Feeding of CgB-aat1-dsRNA and CgCbs-dsRNA resulted in significant down-regulation on CgB-aat1 and CgCbs mRNA as well as protein expression level, respectively. In vertebrate, Cbs also play a part in the pheomelanin biosynthesis under the activating of Slc7a11 expression [33]. Here, CgCbs gene expression also significantly suppressed after CgB-aat1 silencing. Histology result also showed that less brown-granules (melanin granules) were observed in CgB-aat1 silencing group. Affenzeller et al. [3] identified eumelanin and pheomelanin in Cepaea nemoralis. Taken together, the down-regulation of CgB-aat1 and CgCbs maybe reflected that the CgB-aat1- CgCbs axis in regulating the melanin synthesis pathway (specifically speaking pheomelanin) were existent in the Pacific oyster. However, mass spectrometric investigations for the presence of eumelanin and pheomelanin in different shell color of the Pacific oyster also need to be studied in the future.
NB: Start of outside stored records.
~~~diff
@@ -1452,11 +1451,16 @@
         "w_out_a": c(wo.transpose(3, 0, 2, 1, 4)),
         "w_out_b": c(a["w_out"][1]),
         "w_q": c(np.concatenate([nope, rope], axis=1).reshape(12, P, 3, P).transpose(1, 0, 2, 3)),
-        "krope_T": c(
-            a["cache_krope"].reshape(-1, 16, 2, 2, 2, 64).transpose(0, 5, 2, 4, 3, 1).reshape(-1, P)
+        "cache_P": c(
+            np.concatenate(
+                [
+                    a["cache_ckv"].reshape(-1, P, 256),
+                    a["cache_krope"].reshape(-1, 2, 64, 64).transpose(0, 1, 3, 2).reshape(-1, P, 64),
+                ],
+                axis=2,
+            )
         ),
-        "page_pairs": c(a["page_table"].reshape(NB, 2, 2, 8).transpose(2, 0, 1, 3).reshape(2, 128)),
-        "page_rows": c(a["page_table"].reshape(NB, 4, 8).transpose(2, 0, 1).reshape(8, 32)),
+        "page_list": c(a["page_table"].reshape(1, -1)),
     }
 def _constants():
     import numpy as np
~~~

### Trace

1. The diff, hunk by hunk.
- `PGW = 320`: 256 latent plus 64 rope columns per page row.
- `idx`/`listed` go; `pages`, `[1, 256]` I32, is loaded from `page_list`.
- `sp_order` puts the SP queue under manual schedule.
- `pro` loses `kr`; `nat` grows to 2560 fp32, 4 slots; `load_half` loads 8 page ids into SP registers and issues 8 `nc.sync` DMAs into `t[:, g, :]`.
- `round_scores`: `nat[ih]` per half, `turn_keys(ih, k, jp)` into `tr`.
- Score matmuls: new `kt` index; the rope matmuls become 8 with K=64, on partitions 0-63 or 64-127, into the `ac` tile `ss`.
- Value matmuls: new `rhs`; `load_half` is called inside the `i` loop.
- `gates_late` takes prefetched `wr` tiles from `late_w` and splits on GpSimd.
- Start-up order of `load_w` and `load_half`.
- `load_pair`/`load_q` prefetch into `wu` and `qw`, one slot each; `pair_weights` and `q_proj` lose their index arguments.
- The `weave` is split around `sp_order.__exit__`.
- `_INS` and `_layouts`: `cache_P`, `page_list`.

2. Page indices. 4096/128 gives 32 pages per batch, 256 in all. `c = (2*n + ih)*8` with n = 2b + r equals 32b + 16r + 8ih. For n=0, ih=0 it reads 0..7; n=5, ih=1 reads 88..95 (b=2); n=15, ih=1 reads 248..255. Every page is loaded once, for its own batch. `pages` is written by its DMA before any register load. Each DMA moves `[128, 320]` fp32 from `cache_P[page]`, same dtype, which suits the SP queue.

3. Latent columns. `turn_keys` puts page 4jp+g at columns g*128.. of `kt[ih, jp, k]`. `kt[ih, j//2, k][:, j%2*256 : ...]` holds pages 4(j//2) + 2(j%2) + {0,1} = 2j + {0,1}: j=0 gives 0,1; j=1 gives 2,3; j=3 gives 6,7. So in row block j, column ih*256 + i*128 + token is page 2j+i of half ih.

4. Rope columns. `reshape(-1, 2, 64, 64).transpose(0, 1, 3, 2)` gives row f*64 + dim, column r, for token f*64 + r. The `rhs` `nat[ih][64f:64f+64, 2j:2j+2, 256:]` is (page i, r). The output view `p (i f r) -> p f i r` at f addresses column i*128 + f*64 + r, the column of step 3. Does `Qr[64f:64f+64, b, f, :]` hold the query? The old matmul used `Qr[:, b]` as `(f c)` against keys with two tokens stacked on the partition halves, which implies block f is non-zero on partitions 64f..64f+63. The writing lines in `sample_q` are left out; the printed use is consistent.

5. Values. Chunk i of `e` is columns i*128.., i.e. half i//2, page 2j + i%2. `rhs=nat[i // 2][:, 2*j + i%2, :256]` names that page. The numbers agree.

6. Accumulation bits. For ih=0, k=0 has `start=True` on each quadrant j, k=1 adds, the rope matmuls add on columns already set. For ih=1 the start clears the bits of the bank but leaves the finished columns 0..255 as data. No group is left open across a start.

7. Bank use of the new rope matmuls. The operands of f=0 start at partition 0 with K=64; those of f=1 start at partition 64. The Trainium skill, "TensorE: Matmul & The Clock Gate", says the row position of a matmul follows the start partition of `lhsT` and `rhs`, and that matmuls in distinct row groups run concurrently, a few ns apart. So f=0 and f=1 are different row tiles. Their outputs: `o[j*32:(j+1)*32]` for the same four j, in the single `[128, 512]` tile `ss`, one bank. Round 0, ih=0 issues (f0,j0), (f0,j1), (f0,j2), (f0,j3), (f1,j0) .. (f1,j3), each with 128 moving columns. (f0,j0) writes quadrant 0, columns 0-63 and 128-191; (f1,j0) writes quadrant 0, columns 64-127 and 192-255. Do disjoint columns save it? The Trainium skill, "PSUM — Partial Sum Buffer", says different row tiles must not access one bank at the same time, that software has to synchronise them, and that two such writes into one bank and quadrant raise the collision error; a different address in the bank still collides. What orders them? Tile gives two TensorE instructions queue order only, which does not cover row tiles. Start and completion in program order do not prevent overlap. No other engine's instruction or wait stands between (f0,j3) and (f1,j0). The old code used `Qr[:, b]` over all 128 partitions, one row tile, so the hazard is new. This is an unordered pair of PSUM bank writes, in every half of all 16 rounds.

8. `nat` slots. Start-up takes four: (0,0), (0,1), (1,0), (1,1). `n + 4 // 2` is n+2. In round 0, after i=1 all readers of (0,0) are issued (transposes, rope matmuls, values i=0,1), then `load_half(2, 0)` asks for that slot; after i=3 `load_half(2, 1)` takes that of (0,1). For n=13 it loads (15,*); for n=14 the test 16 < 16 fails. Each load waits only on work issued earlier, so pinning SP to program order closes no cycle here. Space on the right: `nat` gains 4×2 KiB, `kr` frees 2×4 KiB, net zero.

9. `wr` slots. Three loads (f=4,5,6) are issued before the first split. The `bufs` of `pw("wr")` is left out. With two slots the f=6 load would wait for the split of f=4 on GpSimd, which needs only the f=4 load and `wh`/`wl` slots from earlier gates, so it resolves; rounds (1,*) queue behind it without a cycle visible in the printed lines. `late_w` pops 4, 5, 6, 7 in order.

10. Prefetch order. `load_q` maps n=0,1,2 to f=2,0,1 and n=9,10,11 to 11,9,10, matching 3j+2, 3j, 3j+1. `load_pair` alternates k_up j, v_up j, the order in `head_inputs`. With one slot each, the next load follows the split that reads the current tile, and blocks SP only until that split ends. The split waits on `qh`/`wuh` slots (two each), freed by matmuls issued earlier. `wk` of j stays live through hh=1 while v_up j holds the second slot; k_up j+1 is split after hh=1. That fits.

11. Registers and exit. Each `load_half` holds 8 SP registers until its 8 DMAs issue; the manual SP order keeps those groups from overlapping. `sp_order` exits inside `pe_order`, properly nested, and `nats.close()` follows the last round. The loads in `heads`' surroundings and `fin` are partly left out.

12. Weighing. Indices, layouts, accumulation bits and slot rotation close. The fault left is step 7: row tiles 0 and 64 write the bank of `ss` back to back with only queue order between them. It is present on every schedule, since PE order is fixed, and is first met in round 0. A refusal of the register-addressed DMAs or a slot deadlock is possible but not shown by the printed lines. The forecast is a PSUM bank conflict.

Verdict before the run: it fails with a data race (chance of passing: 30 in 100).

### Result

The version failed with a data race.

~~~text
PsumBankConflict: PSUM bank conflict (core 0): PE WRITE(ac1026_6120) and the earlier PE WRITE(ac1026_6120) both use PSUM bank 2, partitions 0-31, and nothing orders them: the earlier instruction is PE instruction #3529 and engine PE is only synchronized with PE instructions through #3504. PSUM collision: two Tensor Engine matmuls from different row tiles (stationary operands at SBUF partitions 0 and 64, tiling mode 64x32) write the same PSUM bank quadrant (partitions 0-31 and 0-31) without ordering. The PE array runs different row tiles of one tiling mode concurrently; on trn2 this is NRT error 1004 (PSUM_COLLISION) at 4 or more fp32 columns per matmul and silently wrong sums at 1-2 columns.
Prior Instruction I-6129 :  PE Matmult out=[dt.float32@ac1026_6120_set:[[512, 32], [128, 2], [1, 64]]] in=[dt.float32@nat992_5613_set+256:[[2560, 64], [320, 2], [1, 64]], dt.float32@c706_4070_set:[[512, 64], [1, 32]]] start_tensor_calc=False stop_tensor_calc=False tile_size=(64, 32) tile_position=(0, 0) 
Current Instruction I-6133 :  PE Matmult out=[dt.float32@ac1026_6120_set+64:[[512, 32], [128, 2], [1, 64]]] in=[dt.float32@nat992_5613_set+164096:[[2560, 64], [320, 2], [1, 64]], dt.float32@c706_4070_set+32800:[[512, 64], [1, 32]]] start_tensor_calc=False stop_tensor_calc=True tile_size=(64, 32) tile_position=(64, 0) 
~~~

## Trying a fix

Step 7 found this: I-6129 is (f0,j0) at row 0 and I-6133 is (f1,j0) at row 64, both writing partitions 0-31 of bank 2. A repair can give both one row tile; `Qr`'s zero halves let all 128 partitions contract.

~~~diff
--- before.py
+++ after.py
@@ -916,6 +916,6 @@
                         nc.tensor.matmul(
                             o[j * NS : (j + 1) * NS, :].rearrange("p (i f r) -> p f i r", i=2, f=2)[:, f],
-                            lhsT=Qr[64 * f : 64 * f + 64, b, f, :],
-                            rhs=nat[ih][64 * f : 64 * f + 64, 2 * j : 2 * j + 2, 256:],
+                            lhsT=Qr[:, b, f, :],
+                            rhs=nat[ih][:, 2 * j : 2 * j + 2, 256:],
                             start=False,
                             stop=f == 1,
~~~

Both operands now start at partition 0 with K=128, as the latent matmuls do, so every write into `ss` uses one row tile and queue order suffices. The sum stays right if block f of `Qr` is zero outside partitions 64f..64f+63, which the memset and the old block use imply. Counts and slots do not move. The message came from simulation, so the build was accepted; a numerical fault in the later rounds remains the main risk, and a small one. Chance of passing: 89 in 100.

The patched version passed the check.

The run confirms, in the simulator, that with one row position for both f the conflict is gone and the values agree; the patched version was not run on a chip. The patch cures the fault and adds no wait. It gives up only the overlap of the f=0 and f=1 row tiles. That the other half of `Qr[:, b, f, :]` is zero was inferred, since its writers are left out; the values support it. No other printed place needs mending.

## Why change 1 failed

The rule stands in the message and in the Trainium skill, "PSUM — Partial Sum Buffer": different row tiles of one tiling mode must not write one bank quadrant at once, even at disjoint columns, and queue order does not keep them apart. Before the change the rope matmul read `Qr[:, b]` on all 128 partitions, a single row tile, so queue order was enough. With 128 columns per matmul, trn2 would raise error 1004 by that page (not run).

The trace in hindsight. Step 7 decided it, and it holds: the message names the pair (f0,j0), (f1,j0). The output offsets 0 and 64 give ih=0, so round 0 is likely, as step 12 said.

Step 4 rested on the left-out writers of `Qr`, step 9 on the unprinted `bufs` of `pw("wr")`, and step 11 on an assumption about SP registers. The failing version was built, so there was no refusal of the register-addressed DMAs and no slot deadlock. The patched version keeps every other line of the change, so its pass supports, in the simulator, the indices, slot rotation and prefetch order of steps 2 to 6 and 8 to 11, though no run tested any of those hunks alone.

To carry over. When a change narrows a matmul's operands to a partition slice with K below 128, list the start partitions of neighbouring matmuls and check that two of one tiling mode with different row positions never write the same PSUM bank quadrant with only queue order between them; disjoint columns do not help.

In addition, the expressions result of Tyrp1 and Tyrp2 exhibited the lower expression level after CgCbs silencing, which is possible to effect melanin formation. CgTyr gene expression was also decreased under CgB-aat1 silencing and significantly down-regulated after CgCbs interference. Tyr can initiate catalyzed reaction and influence the rate of melanin synthesis [34]. As mentioned earlier, Tyr not only participate in eumelanin synthesis but also play an import role in pheomelanin synthesis pathway, in which it initiates biosynthesis of pheomelanin by providing dopaquinone for condensation with cysteine [1]. Combined the histological results, these studies reflected that CgB-aat1-CgTyr-CgCbs axis in pheomelanin regulation pathway maybe also conserved among C. gigas and other species, such as insect [35], fish [8, 36] and mammals [37]. Additionally, Emaresi et al. [38] suggested that the Tyr gene typically involved in eumelanin synthesis was strongly correlated and negatively associated with the Slc7a11 and Cbs genes typically involved in pheomelanin synthesis in the tawny owl. This research was slightly different with the results in C. gigas, indicating function in melanogenesis pathway study between B-aat1-Cbs and Tyr genes need to be research further.

Taken together, CgB-aat1-CgTyr-CgCbs axis maybe responsible for the pheomelanin synthesis and played an important role in mantle pigmentation of C. gigas. This finding provides a clue to the melanin pigment mechanisms in bivalves and will be beneficial to bivalve physiology in shell color formation. Nevertheless, the interplay between the eumelanin and pheomelanin synthesis pathway in C. gigas is still a problem that deserves further research.